◆ What to produce:
Look through the records that follow. Copy every line containing the word "they".

········

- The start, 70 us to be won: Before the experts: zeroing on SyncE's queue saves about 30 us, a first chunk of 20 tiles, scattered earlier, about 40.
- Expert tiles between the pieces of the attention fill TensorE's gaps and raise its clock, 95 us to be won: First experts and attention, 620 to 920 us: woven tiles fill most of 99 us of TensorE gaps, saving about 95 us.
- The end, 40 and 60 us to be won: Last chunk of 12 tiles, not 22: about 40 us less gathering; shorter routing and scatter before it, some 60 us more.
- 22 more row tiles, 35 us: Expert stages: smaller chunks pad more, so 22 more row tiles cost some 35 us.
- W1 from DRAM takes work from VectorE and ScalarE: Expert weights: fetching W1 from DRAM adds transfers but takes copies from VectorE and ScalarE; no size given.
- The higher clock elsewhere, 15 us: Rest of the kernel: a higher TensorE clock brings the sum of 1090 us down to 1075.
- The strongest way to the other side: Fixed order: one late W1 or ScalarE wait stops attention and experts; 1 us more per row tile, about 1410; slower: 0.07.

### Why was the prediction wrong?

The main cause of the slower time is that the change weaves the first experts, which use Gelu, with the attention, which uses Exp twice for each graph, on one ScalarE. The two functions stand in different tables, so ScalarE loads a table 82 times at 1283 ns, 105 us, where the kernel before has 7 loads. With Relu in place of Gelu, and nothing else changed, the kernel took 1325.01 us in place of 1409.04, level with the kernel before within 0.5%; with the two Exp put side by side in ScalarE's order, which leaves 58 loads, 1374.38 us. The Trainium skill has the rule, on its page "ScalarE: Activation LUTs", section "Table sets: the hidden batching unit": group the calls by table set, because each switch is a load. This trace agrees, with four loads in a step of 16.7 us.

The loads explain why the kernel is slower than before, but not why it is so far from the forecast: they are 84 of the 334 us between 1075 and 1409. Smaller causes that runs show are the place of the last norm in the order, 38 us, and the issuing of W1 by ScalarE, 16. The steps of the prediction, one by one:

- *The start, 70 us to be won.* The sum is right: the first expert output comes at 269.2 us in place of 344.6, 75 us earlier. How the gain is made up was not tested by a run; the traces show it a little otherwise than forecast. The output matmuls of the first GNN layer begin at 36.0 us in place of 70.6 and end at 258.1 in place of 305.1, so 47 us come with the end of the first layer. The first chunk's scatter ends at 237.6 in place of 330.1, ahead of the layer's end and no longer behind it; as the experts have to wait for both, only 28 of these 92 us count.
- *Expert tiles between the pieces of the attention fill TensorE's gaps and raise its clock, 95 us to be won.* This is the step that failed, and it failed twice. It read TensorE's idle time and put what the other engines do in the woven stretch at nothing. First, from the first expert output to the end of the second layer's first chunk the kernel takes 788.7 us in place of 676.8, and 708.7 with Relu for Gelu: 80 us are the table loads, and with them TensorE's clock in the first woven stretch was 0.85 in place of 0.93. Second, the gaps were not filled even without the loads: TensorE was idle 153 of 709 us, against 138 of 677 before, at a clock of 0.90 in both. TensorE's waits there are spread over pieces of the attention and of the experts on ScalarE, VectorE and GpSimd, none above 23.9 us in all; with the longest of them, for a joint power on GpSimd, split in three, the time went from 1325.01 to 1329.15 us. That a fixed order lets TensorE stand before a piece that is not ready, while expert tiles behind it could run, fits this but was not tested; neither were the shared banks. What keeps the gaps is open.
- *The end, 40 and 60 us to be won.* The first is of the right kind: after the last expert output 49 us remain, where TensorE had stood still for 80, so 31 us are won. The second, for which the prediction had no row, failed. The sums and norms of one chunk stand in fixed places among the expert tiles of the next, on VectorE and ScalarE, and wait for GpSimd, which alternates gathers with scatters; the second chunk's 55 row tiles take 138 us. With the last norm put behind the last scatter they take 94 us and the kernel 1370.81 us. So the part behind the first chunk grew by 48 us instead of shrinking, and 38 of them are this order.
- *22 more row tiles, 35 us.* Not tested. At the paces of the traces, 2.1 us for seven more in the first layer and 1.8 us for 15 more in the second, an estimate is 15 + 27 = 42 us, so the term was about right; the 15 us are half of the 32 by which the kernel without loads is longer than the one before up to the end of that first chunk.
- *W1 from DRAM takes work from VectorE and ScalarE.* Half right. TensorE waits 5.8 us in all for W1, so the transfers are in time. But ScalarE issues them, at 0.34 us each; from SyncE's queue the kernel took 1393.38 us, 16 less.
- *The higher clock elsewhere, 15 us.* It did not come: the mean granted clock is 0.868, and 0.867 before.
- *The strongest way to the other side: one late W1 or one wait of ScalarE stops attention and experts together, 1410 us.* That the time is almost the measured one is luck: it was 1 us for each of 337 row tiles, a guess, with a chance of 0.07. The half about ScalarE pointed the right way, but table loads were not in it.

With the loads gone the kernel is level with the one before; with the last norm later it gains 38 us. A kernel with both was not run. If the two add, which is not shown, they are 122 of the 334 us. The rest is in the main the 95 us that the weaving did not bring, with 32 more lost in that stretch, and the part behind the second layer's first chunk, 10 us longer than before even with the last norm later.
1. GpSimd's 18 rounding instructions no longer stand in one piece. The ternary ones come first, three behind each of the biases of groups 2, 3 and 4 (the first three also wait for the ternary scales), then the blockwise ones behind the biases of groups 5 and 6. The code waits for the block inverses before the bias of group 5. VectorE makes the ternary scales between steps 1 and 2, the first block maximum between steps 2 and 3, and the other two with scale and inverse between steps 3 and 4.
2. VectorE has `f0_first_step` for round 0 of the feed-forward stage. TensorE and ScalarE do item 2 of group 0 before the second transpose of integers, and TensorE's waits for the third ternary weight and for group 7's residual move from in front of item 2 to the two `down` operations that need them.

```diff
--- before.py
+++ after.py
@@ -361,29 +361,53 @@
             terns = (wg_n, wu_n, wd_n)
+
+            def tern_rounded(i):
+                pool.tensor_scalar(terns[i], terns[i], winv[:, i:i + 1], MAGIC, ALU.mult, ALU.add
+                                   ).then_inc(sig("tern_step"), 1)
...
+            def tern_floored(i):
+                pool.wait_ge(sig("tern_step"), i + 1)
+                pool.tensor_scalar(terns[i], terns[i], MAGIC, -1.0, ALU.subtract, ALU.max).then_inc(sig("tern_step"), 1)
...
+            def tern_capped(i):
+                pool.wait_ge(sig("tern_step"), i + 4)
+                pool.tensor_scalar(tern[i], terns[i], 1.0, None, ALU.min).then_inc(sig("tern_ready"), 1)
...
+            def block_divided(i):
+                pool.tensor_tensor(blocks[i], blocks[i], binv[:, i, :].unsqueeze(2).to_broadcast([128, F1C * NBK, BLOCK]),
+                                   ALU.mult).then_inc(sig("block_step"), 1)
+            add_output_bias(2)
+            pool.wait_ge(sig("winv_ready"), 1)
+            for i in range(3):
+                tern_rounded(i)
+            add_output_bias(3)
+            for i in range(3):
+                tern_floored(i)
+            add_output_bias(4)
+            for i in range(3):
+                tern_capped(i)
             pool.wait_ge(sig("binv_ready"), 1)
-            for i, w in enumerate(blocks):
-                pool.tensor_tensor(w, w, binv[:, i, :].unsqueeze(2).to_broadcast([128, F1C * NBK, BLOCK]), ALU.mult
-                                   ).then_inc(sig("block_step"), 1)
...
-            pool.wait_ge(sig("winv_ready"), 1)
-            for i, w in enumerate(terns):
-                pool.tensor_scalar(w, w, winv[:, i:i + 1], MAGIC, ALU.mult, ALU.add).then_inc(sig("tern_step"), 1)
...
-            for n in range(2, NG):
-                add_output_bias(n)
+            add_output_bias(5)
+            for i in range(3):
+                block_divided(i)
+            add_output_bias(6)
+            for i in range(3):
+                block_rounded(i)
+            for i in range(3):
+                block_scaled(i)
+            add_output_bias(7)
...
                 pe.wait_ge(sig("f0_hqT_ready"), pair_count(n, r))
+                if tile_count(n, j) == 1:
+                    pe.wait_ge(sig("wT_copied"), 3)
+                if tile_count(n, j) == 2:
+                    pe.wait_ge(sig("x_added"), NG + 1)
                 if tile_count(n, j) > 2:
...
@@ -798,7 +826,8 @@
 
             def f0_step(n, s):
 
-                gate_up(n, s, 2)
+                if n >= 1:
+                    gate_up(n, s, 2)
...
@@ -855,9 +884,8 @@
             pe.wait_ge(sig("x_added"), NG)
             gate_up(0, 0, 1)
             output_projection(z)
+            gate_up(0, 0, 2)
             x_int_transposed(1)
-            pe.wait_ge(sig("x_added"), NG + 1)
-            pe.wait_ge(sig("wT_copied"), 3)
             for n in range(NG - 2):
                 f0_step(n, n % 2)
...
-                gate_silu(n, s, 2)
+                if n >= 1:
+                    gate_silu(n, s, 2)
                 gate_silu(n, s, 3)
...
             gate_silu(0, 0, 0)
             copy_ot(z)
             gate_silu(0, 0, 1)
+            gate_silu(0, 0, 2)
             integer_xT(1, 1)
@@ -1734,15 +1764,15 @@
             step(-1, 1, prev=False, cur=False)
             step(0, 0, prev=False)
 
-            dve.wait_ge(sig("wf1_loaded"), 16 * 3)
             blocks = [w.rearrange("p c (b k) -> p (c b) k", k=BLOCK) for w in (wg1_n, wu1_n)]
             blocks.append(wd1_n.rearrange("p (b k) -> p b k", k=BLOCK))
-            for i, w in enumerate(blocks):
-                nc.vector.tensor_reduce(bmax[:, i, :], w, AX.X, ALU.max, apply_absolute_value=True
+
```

········

◆ Response:
The loads explain why the kernel is slower than before, but not why it is so far from the forecast: they are 84 of the 334 us between 1075 and 1409. Smaller causes that runs show are the place of the last norm in the order, 38 us, and the issuing of W1 by ScalarE, 16. The steps of the prediction, one by one:
- *The end, 40 and 60 us to be won.* The first is of the right kind: after the last expert output 49 us remain, where TensorE had stood still for 80, so 31 us are won. The second, for which the prediction had no row, failed. The sums and norms of one chunk stand in fixed places among the expert tiles of the next, on VectorE and ScalarE, and wait for GpSimd, which alternates gathers with scatters; the second chunk's 55 row tiles take 138 us. With the last norm put behind the last scatter they take 94 us and the kernel 1370.81 us. So the part behind the first chunk grew by 48 us instead of shrinking, and 38 of them are this order.
With the loads gone the kernel is level with the one before; with the last norm later it gains 38 us. A kernel with both was not run. If the two add, which is not shown, they are 122 of the 334 us. The rest is in the main the 95 us that the weaving did not bring, with 32 more lost in that stretch, and the part behind the second layer's first chunk, 10 us longer than before even with the last norm later.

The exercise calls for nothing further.